Group of 20 officials meeting in Mexico City agreed
that the latest monetary easing by developed nations will buy time for the
global economic recovery and that governments must do more to boost growth,
Mexican central bank Deputy Governor Manuel Ramos Francia
said.
Ramos Francia spoke at a
news conference following the end of a two-day meeting of deputy finance
ministers and central bank officials from G-20 nations in Mexico City. Mexico
is presiding over the group this year.
The meetings took place after European Central Bank
President Mario Draghi said Sept. 6 that the bank was
ready to buy unlimited quantities of short-dated government bonds of nations
signed up for rescues.
The U.S. Federal Reserve on Sept. 13 said that it
would make additional purchases of debt in a third round of so-called quantitative
easing, while the Bank of Japan unexpectedly increased its asset-purchase fund
to 55 trillion yen ($707 billion) at its meeting last week.
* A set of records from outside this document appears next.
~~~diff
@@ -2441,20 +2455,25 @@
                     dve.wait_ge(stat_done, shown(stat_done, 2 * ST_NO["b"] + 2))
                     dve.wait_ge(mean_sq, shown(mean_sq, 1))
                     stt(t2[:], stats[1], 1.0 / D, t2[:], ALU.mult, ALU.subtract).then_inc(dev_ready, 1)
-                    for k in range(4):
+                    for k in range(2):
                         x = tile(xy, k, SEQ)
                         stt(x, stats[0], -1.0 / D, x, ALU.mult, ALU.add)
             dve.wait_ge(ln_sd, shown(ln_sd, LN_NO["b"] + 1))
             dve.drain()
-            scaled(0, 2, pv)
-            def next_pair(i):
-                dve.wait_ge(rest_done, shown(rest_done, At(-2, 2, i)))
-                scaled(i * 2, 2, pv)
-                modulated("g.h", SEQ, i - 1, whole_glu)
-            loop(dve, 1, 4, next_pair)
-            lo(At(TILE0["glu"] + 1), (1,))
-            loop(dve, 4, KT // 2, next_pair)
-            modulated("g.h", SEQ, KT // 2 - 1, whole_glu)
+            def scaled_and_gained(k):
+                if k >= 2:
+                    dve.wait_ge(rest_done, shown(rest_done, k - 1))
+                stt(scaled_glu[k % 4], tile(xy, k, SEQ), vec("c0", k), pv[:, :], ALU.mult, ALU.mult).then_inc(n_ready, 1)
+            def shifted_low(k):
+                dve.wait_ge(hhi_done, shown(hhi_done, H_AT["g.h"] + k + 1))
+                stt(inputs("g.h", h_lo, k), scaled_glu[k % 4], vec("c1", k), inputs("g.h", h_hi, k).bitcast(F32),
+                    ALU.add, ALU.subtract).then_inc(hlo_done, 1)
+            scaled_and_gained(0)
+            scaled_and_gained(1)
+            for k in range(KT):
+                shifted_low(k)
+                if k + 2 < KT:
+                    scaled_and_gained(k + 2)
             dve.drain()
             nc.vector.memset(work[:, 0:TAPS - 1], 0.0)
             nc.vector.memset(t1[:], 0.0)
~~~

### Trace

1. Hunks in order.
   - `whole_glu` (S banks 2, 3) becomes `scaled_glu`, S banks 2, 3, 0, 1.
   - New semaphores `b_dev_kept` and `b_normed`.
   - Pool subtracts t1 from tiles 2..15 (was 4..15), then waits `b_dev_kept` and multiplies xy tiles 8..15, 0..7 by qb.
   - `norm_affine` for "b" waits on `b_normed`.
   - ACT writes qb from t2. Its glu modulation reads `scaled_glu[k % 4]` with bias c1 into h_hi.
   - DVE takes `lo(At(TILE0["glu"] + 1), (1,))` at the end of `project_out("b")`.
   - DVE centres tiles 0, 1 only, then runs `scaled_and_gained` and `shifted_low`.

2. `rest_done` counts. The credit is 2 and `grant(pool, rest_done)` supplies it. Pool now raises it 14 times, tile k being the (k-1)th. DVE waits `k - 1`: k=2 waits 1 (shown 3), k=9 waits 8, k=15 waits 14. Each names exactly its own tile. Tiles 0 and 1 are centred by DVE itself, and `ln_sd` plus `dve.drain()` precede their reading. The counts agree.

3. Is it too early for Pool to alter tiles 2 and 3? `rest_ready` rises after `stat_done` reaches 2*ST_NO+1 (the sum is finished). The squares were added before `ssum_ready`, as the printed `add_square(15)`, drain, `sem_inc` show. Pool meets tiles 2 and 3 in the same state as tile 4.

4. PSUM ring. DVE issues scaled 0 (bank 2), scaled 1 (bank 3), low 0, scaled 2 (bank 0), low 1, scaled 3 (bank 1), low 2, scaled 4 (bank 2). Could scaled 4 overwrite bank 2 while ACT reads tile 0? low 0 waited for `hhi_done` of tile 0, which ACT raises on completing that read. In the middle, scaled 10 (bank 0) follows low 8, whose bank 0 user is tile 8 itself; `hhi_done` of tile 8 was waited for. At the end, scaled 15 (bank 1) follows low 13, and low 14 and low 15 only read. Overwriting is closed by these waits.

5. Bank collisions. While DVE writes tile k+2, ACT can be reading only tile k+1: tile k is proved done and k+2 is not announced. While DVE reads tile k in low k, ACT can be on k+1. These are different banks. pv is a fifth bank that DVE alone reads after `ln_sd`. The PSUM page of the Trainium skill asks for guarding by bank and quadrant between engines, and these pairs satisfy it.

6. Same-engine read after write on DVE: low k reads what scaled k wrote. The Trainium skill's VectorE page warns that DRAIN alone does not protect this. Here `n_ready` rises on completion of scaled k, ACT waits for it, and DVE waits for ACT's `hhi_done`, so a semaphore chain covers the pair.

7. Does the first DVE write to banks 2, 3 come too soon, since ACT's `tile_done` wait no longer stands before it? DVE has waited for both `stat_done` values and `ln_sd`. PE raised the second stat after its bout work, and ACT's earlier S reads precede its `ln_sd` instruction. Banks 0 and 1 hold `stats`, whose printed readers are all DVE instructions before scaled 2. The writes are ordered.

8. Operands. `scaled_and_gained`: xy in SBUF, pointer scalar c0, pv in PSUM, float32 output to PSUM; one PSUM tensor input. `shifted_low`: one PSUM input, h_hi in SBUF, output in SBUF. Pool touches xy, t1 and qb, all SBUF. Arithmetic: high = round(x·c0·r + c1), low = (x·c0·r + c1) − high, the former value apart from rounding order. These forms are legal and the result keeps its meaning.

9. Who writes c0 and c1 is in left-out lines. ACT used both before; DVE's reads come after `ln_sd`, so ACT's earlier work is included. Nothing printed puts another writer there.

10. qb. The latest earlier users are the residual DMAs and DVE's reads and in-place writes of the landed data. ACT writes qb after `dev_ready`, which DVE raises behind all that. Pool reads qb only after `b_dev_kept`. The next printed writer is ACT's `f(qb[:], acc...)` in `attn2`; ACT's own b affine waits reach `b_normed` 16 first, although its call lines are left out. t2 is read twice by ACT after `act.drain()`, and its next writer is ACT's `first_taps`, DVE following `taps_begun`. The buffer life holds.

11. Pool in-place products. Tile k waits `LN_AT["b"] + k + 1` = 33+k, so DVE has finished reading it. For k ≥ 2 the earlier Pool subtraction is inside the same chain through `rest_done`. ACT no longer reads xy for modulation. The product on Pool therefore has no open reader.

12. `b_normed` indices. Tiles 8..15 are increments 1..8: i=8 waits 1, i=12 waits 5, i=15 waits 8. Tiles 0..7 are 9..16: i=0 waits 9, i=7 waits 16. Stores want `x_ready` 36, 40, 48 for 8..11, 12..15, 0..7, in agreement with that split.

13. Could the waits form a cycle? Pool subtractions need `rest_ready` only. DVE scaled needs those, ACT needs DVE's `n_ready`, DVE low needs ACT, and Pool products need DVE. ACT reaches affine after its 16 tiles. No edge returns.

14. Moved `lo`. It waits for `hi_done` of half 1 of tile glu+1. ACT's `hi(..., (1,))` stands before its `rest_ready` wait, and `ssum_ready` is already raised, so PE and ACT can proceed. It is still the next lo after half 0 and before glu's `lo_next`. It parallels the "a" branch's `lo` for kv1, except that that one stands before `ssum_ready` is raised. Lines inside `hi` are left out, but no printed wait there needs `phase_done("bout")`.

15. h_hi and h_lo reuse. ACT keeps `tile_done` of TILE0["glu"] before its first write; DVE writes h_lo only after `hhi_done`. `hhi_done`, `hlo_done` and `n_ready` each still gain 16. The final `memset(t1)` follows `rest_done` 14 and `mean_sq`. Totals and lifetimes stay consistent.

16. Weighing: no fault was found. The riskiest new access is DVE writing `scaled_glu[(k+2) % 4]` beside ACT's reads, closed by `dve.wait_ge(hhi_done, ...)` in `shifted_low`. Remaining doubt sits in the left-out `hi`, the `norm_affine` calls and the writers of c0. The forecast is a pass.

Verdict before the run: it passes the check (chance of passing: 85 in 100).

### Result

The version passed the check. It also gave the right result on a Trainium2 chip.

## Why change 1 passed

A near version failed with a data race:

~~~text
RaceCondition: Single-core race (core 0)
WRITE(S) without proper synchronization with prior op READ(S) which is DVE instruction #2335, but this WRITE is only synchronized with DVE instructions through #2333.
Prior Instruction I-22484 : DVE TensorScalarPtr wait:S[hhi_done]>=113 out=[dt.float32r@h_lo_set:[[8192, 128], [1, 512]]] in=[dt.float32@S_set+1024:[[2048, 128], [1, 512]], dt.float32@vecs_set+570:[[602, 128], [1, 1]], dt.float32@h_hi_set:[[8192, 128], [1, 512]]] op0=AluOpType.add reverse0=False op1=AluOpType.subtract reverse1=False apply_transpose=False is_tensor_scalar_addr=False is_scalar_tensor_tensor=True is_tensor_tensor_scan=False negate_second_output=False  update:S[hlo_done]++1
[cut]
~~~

The G-20 nations called for better transparency in commodities
markets and for measures to boost production, transportation and trade of raw
materials to reduce price volatilitiy, said Mexico’s
deputy finance minister, Gerardo Rodriguez, who co-chaired the Sept. 23 and 24
meetings.
Rodriguez said the deputies discussed boosting emerging
markets’ International Monetary Fund quotas, which determine access to
financing, financial obligation and voting rights. A concrete decision will
probably come by the end of the year or the start of 2013, he said.
The nations agreed that emerging markets should
“gradually” increase their presence in the IMF based on measurements including
economic output, Rodriguez said.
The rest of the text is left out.